Things to notice (numbers correspond to those in the code comments):

  1. The outer (generations) loop is inside the parallel region. This removes the overhead from activating and deactivating the region on each iteration.

  2. The worksharing construct for is applied to the loop that runs over the rows of the board. That is enough to optimally parallelise the problem. If you can ensure that width times sizeof the type of elements in next is a multiple of 64 bytes (the cache line size on most CPUs), the possibility for false sharing will be elliminated.

  3. Counting the number of neighbours involves the values in the current array.

  4. The new values go into the next array.

  5. Once the next generation is fully computed, we need to swap the arrays and make next to become current for the next iteration of the generations loop. This should be done by a single thread and in this case this burden falls on the master thread. Notice that this swap is most efficient if both current and next are pointers to the actual arrays. Swapping array values element for element is slow. Swapping two pointers to those arrays is crazy fast. Using the master thread gives you the opportunity to also make GUI calls, e.g., display() (assuming that's the function that draws the board to the screen).

  6. The master construct doesn't have an implicit barrier on exit, so we need to explicitly synchronise the threads, otherwise some thread(s) might start doing the next iteration before we've swapped the arrays.

If you are not going to display the intermediate board states, the following code:

    // The following block runs in the master thread (5)
    #pragma omp master
    {
      // Swap the current and next arrays
      std::swap(current, next);

      // Display the board state (if necessary)
      display(current);
    }

    // Synchronise the threads before the next iteration (6)
    #pragma omp barrier

can be replaced with:

    #pragma omp single
    std::swap(current, next);

The single construct has an implicit barrier on exit, so no need to add an explicit one.
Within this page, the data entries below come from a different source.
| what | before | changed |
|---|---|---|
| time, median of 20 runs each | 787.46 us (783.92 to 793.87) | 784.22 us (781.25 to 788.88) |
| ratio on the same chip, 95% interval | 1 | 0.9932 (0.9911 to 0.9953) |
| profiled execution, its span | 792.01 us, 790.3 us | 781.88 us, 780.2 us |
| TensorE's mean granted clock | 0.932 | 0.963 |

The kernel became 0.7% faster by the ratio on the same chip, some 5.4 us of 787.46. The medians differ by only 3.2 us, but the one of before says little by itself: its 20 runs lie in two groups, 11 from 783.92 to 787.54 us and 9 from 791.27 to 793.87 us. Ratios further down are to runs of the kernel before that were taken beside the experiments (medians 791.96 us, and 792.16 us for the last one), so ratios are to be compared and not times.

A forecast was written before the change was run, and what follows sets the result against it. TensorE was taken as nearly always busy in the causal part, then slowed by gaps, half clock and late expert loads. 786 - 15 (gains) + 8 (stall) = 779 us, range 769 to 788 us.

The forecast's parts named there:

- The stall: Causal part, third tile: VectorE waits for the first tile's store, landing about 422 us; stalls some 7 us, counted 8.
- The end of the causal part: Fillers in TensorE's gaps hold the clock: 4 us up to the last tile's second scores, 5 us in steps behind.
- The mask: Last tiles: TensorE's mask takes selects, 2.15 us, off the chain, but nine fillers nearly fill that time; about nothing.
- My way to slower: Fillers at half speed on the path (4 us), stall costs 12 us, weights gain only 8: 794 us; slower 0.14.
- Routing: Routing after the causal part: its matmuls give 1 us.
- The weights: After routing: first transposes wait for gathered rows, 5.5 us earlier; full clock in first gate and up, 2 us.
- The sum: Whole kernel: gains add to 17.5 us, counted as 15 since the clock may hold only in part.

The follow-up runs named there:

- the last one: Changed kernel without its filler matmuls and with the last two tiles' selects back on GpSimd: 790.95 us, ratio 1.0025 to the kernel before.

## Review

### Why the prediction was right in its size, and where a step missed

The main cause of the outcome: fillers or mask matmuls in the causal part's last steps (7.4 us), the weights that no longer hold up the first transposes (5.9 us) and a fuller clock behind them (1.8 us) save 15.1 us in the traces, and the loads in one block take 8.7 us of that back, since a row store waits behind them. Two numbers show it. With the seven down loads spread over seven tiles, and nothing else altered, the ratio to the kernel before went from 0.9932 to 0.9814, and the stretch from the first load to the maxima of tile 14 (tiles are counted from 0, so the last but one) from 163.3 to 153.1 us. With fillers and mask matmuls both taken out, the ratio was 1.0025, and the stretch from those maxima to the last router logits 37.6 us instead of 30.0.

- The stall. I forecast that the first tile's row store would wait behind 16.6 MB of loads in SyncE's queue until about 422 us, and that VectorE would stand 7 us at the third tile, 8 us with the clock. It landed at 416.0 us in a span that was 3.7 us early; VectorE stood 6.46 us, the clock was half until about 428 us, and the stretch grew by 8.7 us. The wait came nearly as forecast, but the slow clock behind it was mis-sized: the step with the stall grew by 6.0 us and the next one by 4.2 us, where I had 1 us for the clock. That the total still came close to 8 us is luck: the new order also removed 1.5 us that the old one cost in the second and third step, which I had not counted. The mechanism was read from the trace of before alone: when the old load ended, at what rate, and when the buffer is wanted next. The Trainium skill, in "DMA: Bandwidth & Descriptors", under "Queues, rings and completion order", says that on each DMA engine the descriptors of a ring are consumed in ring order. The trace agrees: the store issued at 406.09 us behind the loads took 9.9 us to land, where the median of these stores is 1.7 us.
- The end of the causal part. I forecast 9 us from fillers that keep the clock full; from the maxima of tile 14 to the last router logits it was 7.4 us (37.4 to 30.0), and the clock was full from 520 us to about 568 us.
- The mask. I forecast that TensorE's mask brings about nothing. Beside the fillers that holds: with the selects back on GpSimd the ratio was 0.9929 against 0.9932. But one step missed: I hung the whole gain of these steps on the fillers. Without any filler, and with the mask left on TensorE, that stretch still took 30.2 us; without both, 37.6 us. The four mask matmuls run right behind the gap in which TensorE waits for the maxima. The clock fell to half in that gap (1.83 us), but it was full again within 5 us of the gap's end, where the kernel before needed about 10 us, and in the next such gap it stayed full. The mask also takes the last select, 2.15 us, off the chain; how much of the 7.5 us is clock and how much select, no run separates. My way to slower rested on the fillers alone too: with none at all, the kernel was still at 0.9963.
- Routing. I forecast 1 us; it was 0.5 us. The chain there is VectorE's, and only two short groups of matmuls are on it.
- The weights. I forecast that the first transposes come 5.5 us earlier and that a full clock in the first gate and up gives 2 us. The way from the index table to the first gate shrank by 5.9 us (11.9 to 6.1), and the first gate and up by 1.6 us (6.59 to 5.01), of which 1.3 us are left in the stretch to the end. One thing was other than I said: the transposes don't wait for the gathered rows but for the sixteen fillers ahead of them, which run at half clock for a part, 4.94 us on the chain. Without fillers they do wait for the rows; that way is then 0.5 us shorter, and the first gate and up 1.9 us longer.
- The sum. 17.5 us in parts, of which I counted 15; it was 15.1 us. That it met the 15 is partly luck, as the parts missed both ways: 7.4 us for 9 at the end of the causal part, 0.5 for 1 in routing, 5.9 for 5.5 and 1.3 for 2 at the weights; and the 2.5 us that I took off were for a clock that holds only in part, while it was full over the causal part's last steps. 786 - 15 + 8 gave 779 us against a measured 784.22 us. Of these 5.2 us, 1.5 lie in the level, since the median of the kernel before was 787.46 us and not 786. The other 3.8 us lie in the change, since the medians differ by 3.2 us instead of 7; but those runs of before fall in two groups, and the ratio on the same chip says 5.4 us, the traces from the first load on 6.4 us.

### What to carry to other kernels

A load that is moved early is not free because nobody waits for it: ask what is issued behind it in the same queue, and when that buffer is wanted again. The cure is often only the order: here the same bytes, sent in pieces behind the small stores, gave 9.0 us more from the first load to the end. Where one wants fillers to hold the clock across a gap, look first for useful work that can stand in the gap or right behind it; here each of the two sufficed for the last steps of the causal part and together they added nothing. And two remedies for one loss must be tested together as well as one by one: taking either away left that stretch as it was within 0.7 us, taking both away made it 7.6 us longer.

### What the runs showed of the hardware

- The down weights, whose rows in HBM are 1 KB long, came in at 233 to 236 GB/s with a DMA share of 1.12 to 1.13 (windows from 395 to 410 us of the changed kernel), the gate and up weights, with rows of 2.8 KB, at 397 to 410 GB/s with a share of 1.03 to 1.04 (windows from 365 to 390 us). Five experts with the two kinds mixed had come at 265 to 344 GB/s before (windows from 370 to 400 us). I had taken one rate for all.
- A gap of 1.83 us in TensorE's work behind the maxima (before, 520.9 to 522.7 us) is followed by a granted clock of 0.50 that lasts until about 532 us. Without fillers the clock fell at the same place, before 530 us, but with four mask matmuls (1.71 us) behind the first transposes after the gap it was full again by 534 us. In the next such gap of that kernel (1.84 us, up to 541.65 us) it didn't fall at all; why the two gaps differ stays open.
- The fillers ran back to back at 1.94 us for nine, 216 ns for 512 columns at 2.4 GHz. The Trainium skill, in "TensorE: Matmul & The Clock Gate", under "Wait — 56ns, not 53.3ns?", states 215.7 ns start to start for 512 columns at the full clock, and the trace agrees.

I'm going to give you yet another unsolicited advice on speeding up the computation. Having all those conditionals

if (gamefield.isAvailableCell(UP(i), LEFT(j))) {
   ...
}

slows your code since modern CPUs do better if there are no conditionals. This code only serves to catch cells at the borders of the simulation array. So, instead of checking for each cell if it has a neighbour in a given direction, simply make the board two cells wider (one at the beginning and one at the end of the row) and two cells taller (one row at the top and one at the bottom) and keep the extra cells empty (DEAD). Then isAvailableCell() will always be true and you can get rid of the conditionals. Just remember to run the loops from 1 to width/height inclusively.